Stress Fractures

Stress Fractures

Stress fractures are pretty common with sports. There are lots of different things that may contribute to the development of this injury. And treatment can be tricky at best if you don't know what to look for.

Read on to find out more about this injury, how it occurs, symptoms, and prevention.

What is a Stress Fracture?

It is different from a normal fracture in that there isn't actually break in the continuity of the bone. In order to understand what a stress fracture is, we have to look at how normal bone functions.

Bone, unlike soft tissue, is in a constant state of renewal. Everyday you have bone cells that are broken down by the body, and replaced with new bone cells. This is the normal process. The amount of stress that is placed on the bones everyday helps to determine how much bone is broken down, and how much is replaced.

This is why weight bearing exercise is recommended for good bone health. The more you exercise, the stronger your bones get as they adapt to the stress.

The problem with this is that sometimes, when the stress is too great, the bone breaks down more than it rebuilds. This causes an area of weakening. Which is really what this injury is. An area of weakening within the bone, due to excessive stress.

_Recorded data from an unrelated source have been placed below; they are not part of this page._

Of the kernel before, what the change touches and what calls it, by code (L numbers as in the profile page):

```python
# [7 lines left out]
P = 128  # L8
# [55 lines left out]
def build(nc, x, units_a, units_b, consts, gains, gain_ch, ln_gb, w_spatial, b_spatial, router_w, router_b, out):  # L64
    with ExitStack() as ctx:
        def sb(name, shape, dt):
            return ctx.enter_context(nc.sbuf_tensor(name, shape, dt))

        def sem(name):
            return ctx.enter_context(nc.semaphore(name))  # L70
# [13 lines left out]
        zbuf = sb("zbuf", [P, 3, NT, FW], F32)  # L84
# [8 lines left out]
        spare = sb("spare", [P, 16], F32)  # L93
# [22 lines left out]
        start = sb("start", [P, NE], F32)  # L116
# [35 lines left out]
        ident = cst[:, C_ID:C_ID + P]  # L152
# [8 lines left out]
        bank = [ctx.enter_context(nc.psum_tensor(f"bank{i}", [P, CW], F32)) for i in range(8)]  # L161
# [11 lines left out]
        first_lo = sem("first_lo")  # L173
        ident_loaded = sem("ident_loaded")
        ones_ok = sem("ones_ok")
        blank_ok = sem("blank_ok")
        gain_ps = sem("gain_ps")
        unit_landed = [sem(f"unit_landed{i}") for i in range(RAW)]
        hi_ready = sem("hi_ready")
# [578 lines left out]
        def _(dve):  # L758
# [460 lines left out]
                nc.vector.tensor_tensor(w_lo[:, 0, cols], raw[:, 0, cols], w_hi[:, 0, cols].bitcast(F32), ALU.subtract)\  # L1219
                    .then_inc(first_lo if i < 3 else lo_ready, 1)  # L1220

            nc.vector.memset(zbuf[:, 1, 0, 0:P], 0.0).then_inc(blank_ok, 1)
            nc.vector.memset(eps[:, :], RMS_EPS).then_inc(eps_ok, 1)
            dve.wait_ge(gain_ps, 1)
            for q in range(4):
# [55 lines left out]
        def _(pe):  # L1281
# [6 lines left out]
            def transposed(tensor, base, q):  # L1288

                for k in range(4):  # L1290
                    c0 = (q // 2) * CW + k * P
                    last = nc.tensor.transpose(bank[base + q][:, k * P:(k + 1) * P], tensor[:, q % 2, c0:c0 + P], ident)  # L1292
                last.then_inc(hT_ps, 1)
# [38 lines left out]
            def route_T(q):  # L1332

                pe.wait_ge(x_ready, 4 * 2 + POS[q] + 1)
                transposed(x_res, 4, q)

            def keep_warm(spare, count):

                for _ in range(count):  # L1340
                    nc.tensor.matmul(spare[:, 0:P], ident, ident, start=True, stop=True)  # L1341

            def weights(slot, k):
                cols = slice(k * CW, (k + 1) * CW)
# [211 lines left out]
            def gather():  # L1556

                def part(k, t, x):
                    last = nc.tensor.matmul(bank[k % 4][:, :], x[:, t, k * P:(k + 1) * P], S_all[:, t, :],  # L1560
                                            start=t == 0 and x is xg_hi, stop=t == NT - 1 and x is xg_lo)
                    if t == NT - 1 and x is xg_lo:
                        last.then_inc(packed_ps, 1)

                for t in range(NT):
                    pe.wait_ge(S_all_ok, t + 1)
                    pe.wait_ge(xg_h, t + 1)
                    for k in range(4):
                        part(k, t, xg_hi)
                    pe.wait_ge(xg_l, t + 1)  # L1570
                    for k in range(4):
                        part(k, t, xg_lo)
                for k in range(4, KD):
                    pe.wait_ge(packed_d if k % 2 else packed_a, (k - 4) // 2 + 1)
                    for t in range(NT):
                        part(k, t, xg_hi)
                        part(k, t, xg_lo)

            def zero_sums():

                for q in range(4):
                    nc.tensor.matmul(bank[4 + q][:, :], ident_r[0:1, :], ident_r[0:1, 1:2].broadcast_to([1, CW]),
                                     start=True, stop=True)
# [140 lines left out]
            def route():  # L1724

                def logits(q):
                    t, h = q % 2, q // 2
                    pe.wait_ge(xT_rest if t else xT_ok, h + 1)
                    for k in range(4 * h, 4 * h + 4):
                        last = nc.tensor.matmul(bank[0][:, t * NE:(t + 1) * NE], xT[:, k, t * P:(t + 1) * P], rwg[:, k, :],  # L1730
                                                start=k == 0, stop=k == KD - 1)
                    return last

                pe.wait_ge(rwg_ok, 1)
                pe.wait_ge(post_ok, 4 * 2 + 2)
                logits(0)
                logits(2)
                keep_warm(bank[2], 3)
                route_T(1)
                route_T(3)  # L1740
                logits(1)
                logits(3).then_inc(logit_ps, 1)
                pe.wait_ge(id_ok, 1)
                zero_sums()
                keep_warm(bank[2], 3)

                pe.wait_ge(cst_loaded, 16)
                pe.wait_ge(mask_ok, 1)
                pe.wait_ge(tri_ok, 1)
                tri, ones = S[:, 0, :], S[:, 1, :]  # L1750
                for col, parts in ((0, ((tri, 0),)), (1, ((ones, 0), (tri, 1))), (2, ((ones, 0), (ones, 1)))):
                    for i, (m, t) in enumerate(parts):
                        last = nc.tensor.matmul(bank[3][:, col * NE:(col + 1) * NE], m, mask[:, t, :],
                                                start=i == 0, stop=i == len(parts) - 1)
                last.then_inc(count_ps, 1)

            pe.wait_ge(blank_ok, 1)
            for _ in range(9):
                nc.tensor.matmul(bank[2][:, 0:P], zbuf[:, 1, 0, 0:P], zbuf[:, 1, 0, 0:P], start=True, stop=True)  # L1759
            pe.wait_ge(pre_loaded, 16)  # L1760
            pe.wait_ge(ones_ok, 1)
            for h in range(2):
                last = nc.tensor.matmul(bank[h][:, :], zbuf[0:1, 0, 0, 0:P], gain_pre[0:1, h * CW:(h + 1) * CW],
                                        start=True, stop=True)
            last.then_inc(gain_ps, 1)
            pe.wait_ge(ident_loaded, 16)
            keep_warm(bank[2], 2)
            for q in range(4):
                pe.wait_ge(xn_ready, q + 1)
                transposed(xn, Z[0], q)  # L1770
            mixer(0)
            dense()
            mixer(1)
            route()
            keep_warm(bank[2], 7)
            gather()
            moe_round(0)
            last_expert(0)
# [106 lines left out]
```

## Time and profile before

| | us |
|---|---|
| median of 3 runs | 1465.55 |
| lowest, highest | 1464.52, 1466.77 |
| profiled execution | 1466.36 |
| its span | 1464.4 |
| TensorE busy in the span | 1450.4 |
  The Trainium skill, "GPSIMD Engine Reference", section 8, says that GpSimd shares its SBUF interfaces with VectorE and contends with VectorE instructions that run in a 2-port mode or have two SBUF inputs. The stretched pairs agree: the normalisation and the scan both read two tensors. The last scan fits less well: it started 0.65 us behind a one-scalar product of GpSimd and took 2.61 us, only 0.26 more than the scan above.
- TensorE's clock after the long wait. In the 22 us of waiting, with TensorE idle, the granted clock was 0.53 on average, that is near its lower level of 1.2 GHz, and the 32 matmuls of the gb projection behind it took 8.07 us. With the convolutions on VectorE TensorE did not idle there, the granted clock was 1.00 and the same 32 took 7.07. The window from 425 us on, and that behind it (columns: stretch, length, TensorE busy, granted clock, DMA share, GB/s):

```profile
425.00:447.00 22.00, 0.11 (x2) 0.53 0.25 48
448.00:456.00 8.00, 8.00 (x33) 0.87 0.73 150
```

What Causes a Stress Fracture?

The most common cause of this injury is running. I have seen lots of patients with stress reactions due to running. The repetitive pounding causes a lot of stress on the bones, and sometimes it is just too much to handle. Over several weeks, an area of the bone begins to weaken, because it cannot rebuild as fast as it is being broken down.

You don't have to be a runner to have a stress reaction in the bone. Any sport that requires a lot of running, like soccer or basketball, and that involves running on hard surfaces can cause this injury.

Other factors that can contribute include low bone density, poor diet and nutrition - not enough vitamins and minerals to rebuild the bones, and the biomechanics of the foot and low leg.

Common Stress Fractures

Stress Fracture Sites
By far, the most common area for this injury is in the lower extremity. The foot, ankle, low leg, and sometimes the femur can all be involved. The most common of these are the metatarsals of the foot, and the tibia of the low leg.

This is most likely because these bones all support the body's weight during activity, and can bear the brunt of excessive activity stress.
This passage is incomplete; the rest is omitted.